3) A mandatory catch and kill on some streams for brownies would be a good idea and some folks would participate, some wouldn't. Small streams that are mixed populations would definitely be a viable management option to help give brookies the edge and I would support the regulation on certain waters. On other streams that are large and fully dominated by browns, then no way, I think it is a bad idea.

As an aside, people like catching snakeheads. This means that at least one person will disregard all advice and continue moving them around. Slowly but surely, I can almost guarantee their range spreads and it will be due to angler introductions.
I think thats pretty reasonable, I have always said no one from NFC is advocating to rotenone or kill the browns in the Big 5 limes-toners. That handful of streams you mentioned would be huge win as brookies currently have nothing.

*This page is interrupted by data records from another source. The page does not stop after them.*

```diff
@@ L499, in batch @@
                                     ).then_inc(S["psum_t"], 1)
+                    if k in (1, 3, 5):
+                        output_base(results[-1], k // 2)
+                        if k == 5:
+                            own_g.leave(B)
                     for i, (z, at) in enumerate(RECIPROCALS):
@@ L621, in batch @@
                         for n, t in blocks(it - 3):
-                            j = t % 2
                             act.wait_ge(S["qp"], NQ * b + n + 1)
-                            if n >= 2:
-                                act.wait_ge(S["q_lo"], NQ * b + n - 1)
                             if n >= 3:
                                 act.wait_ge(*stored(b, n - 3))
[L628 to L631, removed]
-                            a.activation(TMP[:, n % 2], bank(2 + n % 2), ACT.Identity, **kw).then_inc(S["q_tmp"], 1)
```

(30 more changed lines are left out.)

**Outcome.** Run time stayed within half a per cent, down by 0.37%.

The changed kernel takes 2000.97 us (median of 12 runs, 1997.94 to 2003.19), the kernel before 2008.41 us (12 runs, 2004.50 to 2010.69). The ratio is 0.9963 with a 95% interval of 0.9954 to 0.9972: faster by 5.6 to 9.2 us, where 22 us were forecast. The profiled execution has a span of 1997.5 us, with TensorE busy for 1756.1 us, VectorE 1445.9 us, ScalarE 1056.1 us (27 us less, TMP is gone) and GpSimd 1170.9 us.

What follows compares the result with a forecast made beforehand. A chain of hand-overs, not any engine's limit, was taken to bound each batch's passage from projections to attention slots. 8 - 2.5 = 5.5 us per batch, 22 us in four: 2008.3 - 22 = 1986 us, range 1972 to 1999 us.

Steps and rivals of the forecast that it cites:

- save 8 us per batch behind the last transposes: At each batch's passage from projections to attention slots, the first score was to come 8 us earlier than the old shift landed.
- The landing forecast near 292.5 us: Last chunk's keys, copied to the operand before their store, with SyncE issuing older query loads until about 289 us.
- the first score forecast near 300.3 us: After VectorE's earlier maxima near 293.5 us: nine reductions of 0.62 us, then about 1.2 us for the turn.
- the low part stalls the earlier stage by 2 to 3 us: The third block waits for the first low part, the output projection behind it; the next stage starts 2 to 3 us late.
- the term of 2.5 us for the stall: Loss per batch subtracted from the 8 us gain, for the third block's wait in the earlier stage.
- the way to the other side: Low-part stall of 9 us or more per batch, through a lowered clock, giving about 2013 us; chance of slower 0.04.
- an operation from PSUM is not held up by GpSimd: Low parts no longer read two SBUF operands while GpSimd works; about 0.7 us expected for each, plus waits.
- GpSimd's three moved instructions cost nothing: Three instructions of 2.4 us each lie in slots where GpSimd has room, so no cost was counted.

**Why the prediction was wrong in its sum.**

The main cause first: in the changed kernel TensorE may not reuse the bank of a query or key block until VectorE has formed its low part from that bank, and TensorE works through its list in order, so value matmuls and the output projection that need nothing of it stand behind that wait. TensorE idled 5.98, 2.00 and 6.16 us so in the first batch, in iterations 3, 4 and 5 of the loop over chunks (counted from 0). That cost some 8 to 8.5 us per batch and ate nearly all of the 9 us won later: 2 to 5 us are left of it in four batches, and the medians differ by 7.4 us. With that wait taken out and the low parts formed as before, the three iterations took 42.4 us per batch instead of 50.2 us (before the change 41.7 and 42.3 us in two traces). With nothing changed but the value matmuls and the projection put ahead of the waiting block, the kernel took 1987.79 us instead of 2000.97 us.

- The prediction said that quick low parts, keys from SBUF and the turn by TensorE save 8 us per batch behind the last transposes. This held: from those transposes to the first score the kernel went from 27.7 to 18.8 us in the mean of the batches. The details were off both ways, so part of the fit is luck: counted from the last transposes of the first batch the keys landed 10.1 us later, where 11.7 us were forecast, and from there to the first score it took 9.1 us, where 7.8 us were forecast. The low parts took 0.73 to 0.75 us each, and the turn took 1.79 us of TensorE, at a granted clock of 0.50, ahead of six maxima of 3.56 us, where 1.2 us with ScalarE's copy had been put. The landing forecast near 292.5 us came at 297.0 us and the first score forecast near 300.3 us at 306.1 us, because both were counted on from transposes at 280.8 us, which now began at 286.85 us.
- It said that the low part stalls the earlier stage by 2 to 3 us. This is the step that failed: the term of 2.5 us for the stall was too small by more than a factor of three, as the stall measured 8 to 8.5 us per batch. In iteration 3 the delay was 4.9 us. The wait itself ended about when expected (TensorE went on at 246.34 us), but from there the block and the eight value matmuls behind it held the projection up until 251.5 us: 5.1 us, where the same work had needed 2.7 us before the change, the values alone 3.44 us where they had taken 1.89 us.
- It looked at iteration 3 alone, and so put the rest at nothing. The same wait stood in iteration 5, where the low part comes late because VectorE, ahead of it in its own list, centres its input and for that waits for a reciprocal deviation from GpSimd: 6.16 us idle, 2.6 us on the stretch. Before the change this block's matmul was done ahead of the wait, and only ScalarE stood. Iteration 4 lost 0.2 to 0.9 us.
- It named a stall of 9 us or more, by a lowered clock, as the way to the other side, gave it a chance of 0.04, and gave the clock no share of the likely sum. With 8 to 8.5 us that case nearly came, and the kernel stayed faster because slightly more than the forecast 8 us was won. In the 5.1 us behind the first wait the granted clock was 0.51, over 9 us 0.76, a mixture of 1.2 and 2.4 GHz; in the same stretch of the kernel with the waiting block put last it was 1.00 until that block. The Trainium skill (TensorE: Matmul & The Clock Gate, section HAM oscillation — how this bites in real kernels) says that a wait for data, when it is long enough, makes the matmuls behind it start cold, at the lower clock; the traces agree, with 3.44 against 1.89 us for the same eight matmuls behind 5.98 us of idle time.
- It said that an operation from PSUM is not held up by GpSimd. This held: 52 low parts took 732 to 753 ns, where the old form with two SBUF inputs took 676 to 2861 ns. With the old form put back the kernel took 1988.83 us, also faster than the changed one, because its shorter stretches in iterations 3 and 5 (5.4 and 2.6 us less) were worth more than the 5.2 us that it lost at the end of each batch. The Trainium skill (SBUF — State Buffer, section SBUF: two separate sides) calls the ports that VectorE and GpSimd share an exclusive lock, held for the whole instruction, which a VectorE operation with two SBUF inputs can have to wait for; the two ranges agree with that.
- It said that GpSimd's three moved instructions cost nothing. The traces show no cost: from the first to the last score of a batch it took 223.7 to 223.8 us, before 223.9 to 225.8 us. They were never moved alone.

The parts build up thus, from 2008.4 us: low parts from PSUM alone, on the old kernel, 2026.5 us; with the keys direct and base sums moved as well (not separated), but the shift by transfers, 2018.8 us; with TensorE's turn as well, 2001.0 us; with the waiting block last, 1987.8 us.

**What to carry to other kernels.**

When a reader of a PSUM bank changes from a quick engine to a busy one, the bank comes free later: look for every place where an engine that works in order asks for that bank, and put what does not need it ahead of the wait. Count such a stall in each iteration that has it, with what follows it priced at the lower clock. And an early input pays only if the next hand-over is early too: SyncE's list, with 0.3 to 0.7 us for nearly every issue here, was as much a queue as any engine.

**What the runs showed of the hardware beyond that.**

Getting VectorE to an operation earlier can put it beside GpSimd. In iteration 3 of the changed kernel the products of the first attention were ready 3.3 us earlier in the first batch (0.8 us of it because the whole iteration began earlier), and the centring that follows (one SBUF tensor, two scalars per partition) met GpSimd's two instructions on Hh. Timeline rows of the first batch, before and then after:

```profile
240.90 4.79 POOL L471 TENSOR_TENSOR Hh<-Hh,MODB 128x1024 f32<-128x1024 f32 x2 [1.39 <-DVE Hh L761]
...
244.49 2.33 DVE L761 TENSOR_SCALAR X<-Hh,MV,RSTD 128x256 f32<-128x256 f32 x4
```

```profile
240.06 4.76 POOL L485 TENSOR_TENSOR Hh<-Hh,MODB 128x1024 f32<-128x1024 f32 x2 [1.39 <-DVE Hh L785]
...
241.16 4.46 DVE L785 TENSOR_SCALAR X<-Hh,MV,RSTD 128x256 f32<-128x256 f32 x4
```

Dr. Love is the one who did the black water study showing snakeheads had a large negative effect. John Odenkirk made claims that this was trend already happening but Dr. Loves statement to me was that Odenkirk is not local to the fishery and Love himself pulled up the nets, is boots on ground and knows fishery, saw the drop in white perch and strongly refutes the data was indicative of a clear downward trend before snakeheads but mentioned when fisheries scientists look at data its not uncommon for them to draw different conclusions.